For a Catholic today, these verses are a school in the spirituality of confident petition. Verse 28 teaches us to pray not for what God has not promised but for the activation of what he has already commanded — a prayer that stands on the bedrock of his Word rather than on the sand of our own merit. When the Church faces persecution, cultural marginalization, or internal weakness, this is the psalm's prescription: not despair, but the bold cry "Command your strength, O God, as you have promised."
Verse 30's "rebuke of the beast" is concretely applicable to every Catholic engaged in works of justice — advocacy for the unborn, the poor, victims of trafficking, or the politically persecuted. The "beasts of the reeds" are not mythological; they are the structural powers that devour the vulnerable. Praying this verse means aligning oneself with God's own sovereign opposition to those powers.
Finally, verse 31 challenges parochialism in our spiritual imagination. No nation, culture, or individual is beyond the reach of God's invitation. The Catholic in the pew is called to pray — and act — with the breadth of vision that sees every person as a potential "prince of Egypt" making his way to the altar.
Verse 31 — "Princes shall come out of Egypt"

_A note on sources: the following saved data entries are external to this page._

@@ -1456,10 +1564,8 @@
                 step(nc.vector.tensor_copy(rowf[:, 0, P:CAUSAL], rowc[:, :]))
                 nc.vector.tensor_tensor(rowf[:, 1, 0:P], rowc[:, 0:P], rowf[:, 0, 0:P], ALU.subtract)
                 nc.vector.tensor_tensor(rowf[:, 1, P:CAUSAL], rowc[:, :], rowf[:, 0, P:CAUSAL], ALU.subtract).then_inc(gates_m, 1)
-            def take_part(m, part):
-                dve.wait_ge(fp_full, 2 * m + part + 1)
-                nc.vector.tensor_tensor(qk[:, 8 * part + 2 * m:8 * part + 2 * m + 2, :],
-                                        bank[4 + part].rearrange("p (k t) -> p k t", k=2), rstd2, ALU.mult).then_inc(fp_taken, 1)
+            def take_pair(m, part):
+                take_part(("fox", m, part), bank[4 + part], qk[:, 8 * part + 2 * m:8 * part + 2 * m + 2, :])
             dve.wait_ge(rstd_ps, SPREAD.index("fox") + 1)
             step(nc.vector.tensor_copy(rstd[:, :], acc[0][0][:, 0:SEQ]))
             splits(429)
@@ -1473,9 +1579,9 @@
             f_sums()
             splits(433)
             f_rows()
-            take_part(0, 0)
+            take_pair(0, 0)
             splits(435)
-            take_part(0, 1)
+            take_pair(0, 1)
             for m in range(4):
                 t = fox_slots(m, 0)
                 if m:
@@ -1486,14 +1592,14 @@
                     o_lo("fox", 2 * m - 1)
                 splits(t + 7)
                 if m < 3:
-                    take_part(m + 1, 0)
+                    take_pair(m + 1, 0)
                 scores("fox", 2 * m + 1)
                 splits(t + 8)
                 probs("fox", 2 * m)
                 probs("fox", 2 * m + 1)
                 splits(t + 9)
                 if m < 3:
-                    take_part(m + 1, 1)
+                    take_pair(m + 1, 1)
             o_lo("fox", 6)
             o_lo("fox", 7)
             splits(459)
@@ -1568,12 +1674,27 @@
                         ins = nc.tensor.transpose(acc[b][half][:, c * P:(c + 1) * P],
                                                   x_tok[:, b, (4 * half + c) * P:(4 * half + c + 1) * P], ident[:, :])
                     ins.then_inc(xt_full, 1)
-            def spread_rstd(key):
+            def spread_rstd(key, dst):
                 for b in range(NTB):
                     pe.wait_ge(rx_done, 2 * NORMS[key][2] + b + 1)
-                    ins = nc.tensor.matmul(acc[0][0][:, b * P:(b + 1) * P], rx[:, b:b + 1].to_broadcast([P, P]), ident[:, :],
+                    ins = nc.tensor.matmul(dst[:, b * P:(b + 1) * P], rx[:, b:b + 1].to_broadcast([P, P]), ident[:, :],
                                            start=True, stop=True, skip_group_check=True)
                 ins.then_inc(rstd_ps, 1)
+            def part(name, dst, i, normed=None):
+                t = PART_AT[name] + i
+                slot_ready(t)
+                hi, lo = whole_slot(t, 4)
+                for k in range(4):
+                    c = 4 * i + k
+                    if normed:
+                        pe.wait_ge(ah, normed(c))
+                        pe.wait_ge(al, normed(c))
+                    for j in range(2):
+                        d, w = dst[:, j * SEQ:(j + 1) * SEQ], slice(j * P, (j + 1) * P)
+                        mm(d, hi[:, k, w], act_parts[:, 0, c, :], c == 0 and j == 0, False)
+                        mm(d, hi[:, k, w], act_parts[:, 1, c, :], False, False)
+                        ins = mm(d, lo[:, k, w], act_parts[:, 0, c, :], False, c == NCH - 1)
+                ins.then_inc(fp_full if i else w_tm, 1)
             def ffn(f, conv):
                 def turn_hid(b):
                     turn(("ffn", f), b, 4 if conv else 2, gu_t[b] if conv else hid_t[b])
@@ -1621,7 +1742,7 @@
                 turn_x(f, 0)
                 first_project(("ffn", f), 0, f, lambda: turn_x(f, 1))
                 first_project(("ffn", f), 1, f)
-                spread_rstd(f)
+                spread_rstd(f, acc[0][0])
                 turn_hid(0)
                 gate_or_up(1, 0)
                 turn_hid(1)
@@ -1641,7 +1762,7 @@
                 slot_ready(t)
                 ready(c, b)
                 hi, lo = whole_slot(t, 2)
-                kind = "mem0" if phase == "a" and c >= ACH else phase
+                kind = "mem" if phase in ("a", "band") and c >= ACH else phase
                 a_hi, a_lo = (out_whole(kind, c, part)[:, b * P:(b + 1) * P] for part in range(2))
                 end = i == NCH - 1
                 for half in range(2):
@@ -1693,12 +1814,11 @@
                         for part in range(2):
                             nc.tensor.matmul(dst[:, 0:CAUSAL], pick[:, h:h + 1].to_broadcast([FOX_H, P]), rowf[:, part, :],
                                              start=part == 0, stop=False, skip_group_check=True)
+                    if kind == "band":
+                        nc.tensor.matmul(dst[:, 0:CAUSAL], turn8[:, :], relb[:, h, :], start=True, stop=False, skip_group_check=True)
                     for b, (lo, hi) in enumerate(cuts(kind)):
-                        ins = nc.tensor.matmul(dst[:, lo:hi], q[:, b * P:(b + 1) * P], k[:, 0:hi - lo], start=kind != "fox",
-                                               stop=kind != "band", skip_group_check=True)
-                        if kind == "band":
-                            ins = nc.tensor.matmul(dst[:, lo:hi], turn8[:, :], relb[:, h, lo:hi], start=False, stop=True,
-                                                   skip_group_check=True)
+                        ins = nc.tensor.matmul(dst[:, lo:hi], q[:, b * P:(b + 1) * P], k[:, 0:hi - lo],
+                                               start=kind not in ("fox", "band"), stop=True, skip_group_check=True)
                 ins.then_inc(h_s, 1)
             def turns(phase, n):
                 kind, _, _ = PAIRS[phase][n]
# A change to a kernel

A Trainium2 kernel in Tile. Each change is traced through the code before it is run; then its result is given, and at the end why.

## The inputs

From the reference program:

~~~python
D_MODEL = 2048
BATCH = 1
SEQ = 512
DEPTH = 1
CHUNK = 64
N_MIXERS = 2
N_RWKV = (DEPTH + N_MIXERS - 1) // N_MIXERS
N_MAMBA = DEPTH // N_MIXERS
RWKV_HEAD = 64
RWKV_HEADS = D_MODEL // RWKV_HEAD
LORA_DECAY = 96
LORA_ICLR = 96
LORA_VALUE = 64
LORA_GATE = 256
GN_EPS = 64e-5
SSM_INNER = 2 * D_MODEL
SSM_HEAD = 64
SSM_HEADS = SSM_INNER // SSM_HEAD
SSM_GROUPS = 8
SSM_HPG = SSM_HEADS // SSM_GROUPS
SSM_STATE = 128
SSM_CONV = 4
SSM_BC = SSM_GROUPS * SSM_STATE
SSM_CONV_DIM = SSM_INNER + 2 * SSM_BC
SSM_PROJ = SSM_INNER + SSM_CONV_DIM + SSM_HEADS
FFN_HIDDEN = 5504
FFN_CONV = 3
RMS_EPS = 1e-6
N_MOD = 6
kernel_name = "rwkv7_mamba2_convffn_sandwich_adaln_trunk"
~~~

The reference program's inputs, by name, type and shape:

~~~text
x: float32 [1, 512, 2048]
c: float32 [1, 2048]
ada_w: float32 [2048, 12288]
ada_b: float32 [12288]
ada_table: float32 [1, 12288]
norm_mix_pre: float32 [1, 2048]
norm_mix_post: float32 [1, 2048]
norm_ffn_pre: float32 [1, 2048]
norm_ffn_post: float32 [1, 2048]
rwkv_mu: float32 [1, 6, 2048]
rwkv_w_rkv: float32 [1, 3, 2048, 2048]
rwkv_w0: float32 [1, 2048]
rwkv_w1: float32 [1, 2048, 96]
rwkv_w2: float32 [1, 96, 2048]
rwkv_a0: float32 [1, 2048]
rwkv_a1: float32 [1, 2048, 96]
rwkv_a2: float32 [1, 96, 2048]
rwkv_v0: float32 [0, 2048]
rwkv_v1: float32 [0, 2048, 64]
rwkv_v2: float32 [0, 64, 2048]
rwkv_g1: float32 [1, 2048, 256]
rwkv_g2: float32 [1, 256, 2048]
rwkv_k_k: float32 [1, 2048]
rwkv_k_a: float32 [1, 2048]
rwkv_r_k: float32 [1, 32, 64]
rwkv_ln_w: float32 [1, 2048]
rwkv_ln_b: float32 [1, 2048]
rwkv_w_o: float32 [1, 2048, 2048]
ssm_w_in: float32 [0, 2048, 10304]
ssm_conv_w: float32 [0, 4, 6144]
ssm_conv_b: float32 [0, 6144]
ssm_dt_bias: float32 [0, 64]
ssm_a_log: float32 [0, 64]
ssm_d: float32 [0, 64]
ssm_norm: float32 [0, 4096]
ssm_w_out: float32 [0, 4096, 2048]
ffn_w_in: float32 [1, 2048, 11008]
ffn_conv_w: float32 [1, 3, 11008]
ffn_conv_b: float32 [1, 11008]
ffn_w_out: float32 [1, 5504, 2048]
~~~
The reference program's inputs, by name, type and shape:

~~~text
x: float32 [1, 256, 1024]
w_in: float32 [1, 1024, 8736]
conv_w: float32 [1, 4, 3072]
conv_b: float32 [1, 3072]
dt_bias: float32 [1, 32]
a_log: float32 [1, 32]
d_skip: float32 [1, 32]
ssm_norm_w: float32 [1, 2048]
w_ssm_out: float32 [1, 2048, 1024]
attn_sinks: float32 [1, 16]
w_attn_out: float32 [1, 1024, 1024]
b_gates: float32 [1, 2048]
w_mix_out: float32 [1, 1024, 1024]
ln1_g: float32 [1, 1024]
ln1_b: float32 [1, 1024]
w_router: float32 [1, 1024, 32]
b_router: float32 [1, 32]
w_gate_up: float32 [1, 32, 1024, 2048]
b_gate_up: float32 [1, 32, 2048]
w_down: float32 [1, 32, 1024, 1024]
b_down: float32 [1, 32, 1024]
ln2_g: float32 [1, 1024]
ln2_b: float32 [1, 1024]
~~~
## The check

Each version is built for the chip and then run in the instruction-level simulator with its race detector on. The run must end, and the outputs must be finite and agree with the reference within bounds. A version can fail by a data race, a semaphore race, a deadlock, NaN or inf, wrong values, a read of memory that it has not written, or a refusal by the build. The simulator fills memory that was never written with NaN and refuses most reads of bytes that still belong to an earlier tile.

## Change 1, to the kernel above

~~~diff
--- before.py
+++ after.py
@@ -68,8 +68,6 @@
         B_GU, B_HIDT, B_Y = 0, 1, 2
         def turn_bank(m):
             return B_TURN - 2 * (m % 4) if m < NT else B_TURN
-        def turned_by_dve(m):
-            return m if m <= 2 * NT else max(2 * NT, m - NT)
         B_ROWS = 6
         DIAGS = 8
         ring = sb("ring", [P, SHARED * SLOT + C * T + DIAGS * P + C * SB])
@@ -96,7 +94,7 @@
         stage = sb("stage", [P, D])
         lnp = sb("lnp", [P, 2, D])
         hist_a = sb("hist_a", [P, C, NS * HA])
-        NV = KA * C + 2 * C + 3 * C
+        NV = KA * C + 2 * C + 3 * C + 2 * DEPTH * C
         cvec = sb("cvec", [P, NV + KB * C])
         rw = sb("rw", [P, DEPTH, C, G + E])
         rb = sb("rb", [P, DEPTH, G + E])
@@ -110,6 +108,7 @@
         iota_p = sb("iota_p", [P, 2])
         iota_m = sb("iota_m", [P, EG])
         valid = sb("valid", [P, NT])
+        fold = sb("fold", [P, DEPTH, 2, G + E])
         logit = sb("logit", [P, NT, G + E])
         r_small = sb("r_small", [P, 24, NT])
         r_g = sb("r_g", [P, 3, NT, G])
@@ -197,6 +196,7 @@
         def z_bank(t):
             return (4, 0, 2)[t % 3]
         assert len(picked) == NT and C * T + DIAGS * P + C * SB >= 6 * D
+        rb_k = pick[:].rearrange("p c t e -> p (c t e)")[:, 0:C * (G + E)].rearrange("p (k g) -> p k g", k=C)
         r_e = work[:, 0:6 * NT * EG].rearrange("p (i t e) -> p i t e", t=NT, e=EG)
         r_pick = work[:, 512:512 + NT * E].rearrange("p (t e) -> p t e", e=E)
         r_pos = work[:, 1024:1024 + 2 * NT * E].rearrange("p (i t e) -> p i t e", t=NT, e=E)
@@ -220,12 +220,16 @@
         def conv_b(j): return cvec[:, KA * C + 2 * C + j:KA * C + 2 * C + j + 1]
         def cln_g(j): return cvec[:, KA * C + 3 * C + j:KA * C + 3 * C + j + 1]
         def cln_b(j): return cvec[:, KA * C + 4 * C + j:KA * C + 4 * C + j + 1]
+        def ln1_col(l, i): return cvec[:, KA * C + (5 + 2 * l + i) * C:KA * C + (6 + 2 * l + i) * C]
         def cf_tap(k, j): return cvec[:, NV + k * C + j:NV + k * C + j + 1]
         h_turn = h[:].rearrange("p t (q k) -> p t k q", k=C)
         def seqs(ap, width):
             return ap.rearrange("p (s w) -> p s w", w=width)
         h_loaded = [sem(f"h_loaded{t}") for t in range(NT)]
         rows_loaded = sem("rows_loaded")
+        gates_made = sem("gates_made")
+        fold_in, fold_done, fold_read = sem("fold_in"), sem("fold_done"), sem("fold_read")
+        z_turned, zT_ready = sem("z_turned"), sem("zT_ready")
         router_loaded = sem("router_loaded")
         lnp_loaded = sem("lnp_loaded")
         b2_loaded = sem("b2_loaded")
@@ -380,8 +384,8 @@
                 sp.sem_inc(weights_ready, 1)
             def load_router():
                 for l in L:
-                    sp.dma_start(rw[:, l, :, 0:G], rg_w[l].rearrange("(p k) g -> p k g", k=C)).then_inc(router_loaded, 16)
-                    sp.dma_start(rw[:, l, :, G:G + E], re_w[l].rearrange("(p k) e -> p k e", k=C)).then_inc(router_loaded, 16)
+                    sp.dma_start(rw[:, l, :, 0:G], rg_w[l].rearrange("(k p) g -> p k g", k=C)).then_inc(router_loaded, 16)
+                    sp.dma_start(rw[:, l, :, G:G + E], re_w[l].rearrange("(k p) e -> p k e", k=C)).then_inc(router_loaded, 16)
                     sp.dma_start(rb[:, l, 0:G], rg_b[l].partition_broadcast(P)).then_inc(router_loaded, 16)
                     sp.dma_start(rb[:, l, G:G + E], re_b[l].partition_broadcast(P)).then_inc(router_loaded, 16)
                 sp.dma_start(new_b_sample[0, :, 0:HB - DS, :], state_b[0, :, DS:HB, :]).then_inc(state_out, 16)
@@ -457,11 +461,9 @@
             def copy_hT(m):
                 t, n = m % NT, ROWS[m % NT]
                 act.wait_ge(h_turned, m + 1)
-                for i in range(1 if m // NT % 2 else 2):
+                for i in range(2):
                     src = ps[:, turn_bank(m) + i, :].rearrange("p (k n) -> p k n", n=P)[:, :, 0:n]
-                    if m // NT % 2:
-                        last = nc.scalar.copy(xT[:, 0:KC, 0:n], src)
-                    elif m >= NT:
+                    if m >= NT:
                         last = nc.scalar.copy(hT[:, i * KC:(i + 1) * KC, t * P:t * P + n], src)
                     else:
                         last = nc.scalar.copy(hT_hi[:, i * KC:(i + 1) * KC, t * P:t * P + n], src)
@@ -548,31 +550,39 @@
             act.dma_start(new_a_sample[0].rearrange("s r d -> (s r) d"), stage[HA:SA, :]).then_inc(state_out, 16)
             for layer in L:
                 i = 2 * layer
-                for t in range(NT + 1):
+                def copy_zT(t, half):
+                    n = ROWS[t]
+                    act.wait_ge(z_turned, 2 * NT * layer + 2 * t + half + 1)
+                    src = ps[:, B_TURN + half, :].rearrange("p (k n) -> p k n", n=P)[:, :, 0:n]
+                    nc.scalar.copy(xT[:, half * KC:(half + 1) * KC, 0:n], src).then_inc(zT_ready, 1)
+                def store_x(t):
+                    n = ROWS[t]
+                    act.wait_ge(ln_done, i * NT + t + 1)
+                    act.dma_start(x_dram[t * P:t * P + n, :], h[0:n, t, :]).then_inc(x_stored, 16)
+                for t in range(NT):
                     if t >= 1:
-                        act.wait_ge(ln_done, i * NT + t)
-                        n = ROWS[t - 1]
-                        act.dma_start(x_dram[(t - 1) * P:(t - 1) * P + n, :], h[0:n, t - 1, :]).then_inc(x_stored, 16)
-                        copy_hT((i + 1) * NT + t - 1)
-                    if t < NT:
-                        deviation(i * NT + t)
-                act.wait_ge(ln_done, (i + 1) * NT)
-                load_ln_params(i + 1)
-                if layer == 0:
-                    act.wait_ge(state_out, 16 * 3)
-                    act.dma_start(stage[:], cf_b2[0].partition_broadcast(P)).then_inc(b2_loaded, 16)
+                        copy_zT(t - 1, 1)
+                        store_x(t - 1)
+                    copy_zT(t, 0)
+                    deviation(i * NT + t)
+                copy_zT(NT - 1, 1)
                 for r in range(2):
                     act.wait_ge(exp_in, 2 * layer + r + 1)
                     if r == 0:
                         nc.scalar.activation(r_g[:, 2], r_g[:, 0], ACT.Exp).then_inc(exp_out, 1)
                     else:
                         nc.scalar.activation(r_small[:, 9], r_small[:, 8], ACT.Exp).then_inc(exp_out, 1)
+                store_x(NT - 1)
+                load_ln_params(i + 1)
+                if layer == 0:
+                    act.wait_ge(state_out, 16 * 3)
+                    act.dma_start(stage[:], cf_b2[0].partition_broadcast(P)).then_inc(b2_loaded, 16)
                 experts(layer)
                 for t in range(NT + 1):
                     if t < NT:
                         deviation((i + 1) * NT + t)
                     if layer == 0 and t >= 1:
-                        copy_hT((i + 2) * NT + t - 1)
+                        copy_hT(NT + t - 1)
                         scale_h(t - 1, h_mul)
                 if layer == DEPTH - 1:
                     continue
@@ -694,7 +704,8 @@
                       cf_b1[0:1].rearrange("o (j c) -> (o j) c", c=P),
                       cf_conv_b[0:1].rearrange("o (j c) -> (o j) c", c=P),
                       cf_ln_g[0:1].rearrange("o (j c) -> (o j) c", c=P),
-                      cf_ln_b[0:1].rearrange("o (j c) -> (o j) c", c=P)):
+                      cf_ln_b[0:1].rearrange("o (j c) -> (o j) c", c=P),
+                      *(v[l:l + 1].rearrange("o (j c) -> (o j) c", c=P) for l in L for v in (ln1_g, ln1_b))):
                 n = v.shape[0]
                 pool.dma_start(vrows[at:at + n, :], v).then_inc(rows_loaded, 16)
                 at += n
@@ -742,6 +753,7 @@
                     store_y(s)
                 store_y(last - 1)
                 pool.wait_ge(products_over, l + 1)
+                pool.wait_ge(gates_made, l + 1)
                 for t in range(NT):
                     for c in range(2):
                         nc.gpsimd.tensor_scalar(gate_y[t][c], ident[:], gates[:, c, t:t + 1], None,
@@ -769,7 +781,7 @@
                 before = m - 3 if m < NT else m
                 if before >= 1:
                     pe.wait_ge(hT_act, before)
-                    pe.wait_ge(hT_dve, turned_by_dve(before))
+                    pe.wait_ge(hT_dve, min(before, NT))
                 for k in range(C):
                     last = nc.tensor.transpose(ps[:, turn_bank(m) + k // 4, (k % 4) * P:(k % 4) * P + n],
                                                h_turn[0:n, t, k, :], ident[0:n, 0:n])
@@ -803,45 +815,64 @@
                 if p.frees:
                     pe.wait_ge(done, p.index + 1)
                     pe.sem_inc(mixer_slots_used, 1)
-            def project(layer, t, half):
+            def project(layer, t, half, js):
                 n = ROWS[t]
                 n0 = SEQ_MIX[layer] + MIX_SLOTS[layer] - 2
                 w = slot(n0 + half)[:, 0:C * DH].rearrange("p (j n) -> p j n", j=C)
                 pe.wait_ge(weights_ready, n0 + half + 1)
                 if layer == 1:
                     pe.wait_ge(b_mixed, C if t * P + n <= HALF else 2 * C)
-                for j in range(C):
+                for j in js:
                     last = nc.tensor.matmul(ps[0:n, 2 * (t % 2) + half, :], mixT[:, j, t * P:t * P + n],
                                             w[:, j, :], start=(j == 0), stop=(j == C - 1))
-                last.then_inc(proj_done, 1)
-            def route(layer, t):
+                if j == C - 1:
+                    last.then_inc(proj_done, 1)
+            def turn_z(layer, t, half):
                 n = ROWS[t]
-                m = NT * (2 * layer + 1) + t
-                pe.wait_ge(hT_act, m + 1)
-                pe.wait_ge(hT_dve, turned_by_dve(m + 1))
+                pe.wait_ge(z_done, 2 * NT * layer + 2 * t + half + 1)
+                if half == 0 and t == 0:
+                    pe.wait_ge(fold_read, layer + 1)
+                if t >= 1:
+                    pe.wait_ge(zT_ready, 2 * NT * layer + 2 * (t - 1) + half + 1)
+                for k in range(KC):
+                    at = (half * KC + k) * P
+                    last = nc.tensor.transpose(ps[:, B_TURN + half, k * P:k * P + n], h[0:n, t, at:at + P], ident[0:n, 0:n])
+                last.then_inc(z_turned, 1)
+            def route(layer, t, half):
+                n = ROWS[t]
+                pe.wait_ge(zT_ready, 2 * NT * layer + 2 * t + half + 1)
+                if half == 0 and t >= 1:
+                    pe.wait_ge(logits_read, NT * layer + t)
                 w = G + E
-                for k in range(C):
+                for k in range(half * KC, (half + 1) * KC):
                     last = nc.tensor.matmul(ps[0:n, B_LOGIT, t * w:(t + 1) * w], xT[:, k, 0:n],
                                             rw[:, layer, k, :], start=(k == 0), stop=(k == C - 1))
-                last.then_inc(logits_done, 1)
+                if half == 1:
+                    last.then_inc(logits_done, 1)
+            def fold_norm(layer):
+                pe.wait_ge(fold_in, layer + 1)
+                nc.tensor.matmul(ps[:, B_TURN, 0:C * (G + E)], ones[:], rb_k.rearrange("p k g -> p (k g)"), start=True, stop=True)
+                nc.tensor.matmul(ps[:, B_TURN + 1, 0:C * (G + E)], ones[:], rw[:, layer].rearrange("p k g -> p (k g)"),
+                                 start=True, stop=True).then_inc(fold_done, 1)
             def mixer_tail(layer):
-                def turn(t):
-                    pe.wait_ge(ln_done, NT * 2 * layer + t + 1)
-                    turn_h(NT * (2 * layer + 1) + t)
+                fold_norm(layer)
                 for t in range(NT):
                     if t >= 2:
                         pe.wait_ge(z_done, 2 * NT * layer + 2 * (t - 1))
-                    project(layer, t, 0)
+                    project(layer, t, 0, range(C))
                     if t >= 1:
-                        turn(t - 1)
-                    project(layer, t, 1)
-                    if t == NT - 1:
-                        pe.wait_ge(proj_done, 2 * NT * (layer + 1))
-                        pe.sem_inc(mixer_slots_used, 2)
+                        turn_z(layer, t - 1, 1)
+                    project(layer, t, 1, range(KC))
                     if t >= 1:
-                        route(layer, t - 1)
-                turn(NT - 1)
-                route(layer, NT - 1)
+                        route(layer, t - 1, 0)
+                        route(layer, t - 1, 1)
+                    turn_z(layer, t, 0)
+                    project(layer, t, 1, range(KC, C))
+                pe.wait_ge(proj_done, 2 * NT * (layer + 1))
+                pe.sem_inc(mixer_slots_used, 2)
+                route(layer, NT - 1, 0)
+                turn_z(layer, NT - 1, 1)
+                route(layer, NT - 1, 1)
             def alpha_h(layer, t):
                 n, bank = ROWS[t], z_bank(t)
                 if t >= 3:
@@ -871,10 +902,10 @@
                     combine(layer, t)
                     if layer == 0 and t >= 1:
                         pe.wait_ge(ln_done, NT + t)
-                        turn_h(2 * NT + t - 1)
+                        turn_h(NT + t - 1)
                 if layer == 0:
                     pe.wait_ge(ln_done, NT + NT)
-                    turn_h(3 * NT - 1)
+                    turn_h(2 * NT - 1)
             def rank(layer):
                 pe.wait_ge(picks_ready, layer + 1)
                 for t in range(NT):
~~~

This verse reaches its prophetic summit. Egypt — the very land of bondage and Pharaoh's stubbornness — will send forth ambassadors (or "nobles," chashmannim, a rare and possibly Egyptian loanword) to God. Ethiopia/Cush will "hasten to stretch out its hands to God." This is a breathtaking reversal: the oppressor becomes the worshipper; the distant nation becomes a suppliant before the God of Israel. This universalist vision recurs throughout the Psalter and the prophets (cf. Isaiah 19:19–25, where Egypt is called "my people" and Assyria "the work of my hands"). The typological freight is immense: these nations represent all of humanity, the farthest geographic and cultural horizons of the ancient world, now drawn into the orbit of Israel's God.
The Typological and Spiritual Senses
In the allegorical sense developed by Origen, Augustine, and the medieval exegetes, the "wild animal of the reeds" becomes the Devil or the powers of sin and death that hold humanity captive — and the divine "rebuke" is enacted definitively in Christ's exorcisms and ultimately in his Passion and Resurrection. The procession of Egypt's princes toward Zion is read as a figure of the Gentiles' conversion — the Church gathered from every nation through the Gospel. Augustine (Enarrationes in Psalmos, Ps. 67) identifies the "temple at Jerusalem" with the Church herself, the living temple built of believers in whom God's glory now dwells (cf. 1 Corinthians 3:16–17). The anagogical sense points toward the eschatological assembly of all nations before God at the end of time (Revelation 21:24–26).